Annie was wearing tight jeans and a wool blazer over a nice white untucked shirt. She looked very put-together, and I wondered if she’d dressed with Anthony in mind.
The GPS guided us over a bridge, to the north side of the river, to what felt like an industrial part of town—into a neighborhood with long blocks of pharmacies and gas stations and Auto Zones. We passed a Mexican restaurant and a T-Mobile store and then our destination appeared ahead of us on the left, a squat brick building painted white with faded letters across the side that said The Hobby Shoppe.
Shoppe—an Old English spelling? A letter variant for the purposes of trademark?
The building appeared to have very little history whatsoever. The front windows were covered with tar paper, and weeds had sprouted up through the cracks in the asphalt. Walking around to the far side, we discovered a green Nissan Xterra, its windows rolled down, a newspaper in the passenger seat, a pair of reading glasses on the dash.
“It’s hers,” Annie said excitedly. “She’s here.”
She knocked on the back door, which was heavy and wide. Her knuckles barely made any noise at all against it. A few inches above our heads was a small square window with gridded glass. I reached up and knocked there instead.
About thirty seconds passed—I was on the verge of suggesting we turn away—before we heard a series of dead bolts clicking and turning. Annie looked at me and tried to reassure me with a smile. I stepped back and slipped my hands into my pockets, not wanting to seem too eager. When the door dragged open, there stood the elusive Sally Zinker. She looked very much like her hologram, though her hair was longer and much grayer now. She was wearing khakis and a black fleece. She coughed once, and then again, her face turning red, a balled-up fist like a stone rolled across the open tomb of her mouth.
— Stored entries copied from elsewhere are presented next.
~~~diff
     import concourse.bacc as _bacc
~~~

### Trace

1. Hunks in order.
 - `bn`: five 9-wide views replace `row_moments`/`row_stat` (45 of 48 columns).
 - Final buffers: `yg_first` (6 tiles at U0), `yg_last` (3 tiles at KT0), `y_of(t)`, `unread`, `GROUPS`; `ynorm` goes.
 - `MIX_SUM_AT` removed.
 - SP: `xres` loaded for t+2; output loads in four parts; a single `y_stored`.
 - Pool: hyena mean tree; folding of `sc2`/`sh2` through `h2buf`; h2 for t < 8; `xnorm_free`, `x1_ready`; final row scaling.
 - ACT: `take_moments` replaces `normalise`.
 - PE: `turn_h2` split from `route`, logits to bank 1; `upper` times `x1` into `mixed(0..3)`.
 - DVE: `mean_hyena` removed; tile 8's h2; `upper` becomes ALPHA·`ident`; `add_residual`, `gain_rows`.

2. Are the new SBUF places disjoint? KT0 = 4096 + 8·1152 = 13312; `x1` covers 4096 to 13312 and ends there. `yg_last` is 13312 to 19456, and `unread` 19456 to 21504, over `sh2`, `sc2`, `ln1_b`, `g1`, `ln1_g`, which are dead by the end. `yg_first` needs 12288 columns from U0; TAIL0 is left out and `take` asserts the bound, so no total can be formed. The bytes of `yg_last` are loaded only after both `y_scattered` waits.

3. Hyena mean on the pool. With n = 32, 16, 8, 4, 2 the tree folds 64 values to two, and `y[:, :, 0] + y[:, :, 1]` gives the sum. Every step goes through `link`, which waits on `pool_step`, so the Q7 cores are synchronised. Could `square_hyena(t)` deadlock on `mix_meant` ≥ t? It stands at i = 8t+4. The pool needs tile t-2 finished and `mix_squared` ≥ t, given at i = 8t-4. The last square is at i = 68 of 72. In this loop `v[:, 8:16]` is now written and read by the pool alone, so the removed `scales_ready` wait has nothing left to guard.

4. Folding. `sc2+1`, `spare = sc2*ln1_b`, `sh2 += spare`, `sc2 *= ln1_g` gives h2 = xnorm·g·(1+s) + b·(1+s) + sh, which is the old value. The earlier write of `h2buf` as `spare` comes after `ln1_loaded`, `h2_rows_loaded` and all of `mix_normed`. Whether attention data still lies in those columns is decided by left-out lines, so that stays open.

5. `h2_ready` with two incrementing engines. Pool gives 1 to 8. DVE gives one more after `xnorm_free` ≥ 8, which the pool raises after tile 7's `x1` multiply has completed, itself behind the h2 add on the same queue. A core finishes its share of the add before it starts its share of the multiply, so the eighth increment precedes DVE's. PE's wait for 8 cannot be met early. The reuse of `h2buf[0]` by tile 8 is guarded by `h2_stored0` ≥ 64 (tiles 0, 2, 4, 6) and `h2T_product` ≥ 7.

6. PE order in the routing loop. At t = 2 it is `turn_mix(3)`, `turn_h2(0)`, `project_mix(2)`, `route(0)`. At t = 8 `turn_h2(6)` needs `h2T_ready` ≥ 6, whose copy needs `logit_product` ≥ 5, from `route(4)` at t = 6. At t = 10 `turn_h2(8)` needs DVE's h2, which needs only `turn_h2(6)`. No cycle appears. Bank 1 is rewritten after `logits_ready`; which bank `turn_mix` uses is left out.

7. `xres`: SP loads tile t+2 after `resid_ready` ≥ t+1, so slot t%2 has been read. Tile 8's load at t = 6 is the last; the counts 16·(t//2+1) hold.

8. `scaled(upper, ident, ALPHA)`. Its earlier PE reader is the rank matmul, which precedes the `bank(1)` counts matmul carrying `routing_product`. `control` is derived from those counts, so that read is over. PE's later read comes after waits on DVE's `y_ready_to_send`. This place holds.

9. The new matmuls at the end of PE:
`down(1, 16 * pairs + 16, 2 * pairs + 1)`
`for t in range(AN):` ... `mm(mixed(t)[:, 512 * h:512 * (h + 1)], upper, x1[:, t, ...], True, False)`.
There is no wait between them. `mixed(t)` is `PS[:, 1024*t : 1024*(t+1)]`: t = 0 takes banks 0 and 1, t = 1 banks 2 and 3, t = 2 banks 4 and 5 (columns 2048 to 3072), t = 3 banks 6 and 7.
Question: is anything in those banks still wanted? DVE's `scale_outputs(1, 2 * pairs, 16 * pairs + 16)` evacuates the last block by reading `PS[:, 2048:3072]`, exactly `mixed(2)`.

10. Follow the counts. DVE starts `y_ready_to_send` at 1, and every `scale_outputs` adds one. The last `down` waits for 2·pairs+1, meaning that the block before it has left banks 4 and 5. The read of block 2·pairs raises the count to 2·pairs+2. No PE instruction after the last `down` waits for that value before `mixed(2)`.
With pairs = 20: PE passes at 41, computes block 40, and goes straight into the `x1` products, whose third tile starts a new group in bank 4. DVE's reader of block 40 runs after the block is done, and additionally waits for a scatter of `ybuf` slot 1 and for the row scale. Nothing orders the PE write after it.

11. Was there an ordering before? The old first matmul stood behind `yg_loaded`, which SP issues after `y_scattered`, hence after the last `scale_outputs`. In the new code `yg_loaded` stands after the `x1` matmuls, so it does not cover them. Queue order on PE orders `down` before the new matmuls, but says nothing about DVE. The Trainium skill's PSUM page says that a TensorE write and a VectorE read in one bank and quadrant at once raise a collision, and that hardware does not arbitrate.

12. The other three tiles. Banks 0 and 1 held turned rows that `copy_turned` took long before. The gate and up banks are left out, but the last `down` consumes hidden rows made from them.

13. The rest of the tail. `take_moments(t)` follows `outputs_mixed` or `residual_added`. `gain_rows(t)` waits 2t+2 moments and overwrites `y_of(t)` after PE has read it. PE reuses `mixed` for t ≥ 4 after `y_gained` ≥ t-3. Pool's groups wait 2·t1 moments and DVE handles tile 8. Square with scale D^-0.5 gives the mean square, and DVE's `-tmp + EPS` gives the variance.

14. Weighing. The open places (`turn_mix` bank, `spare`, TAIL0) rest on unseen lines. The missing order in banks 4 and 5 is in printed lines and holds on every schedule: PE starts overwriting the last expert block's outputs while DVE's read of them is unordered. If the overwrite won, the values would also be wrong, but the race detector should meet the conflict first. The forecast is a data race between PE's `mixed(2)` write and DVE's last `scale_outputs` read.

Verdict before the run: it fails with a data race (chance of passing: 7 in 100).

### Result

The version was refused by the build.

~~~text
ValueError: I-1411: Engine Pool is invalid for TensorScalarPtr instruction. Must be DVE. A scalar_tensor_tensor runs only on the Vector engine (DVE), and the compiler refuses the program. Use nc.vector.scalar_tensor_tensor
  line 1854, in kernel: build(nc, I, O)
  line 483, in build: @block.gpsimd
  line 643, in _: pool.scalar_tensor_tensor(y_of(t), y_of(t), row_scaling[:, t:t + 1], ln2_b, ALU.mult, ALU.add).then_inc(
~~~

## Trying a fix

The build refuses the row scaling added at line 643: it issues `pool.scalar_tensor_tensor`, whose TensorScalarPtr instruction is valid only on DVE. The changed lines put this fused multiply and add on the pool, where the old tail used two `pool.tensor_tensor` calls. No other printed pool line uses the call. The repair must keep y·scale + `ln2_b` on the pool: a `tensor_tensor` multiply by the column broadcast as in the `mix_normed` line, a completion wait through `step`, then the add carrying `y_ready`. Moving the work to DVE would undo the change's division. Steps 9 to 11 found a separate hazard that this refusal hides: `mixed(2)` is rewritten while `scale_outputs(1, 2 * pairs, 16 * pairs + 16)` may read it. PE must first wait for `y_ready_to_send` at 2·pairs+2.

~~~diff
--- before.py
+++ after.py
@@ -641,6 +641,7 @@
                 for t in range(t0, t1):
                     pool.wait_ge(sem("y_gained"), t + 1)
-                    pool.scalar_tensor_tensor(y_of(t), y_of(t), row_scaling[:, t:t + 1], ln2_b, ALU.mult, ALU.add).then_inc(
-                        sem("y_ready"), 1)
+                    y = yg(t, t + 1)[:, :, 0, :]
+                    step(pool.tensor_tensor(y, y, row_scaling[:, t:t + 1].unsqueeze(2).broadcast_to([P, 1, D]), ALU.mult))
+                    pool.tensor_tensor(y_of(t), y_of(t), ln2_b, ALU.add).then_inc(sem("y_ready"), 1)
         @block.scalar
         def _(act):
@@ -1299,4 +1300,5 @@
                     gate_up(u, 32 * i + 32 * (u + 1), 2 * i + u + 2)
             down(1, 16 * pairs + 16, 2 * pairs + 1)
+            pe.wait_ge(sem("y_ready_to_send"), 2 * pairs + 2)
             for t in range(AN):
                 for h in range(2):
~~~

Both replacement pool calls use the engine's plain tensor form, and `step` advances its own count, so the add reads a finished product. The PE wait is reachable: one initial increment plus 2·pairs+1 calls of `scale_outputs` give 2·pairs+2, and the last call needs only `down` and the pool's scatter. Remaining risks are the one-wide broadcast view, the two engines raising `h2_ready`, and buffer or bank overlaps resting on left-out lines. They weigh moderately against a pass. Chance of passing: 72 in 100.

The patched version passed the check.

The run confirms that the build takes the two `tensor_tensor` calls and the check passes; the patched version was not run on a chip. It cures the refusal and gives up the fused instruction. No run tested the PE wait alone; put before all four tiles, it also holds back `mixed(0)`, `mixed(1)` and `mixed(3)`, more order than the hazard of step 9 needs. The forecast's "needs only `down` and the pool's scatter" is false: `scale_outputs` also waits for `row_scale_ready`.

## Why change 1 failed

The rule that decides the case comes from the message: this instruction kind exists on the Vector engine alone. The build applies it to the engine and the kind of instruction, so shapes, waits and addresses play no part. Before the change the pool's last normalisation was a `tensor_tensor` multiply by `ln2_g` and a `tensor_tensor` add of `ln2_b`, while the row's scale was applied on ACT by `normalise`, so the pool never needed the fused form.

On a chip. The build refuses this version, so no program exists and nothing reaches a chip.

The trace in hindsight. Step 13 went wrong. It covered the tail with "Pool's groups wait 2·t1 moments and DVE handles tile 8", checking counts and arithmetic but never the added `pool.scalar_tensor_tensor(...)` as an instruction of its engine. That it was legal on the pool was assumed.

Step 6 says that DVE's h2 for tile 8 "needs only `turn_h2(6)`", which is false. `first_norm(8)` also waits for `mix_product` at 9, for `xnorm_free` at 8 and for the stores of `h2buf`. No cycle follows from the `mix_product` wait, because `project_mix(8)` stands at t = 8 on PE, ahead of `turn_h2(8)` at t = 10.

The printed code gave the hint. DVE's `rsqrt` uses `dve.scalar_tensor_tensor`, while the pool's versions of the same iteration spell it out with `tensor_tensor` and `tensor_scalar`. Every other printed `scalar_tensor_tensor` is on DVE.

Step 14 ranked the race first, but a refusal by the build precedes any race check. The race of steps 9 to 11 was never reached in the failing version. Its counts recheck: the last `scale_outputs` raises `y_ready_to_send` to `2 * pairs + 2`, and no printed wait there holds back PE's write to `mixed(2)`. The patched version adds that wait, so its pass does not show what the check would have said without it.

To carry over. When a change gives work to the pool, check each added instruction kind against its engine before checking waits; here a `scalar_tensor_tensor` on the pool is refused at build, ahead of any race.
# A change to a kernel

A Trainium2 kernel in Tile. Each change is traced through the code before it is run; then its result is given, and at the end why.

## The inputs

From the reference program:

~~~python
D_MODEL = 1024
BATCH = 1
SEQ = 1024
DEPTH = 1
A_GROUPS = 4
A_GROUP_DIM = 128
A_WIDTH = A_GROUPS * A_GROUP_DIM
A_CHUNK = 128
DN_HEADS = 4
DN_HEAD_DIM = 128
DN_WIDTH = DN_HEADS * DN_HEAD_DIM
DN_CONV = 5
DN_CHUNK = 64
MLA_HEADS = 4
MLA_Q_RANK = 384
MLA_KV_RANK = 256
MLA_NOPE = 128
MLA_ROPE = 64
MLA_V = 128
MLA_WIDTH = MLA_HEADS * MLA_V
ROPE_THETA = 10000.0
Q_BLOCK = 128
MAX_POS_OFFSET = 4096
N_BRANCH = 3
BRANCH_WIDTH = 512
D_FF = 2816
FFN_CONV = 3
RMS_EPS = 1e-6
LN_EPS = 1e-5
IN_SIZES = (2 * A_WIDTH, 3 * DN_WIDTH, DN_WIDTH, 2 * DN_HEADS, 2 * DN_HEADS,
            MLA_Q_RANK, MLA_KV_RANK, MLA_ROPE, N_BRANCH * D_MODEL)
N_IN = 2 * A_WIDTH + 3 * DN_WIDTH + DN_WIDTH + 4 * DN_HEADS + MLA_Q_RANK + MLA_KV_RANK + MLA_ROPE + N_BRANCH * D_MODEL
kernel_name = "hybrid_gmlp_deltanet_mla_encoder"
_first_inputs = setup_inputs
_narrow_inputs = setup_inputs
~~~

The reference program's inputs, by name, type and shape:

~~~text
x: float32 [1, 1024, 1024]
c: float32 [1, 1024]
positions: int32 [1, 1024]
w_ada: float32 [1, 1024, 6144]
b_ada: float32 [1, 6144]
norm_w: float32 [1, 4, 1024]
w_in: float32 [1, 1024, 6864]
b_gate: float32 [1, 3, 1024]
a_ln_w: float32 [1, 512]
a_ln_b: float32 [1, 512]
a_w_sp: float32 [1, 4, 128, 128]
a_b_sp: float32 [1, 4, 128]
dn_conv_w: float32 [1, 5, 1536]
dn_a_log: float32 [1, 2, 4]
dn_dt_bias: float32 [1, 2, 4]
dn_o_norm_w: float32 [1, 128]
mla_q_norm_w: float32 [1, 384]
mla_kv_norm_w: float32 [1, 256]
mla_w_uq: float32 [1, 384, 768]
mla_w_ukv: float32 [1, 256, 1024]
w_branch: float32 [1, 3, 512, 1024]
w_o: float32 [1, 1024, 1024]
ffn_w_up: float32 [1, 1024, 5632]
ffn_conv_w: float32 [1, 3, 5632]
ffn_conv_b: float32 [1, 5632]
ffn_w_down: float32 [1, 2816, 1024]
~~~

“Names?” she managed to ask.
“Jim and Annie Byrd,” Annie said.
“Very good, you’ve made it. Please come in. Let’s chat.”
She stepped aside without a word, creating just enough space for us to enter the building. The door banged shut behind us, and she turned all the dead bolts. We followed her down a short, dark hallway, breathing in a faint mildew smell not quite masked by cleaning chemicals. She directed us into a dingy kitchenette, its Formica counters bubbling, the plastic coating peeling off the cabinets, a set of mustard-yellow chairs that wouldn’t have been out of place in a 1970s fast-food chain.
“Coffee’s there if you’d like some,” she said, disappearing down the hall.
Coffee crystals were scattered across the countertop, which was splotched with dried half-moon coffee stains. In the trash can by the empty watercooler were a dozen food wrappers, a crunched-up white paper bag, plus empty creamer and sugar packets. Once upon a time this kitchen had clearly served as a break room for the Hobby Shoppe’s employees. I wondered how many of her meals Sally ate each day in this miserable, overly lit windowless hovel.
I poured us cups of coffee, not because I needed one but because it was a way of distracting myself from what came next, and then sat down in one of the mustard chairs. Annie leaned up against the wall with her arms crossed. When I checked my phone, I realized that the bars were blinking rapidly, and I no longer had service.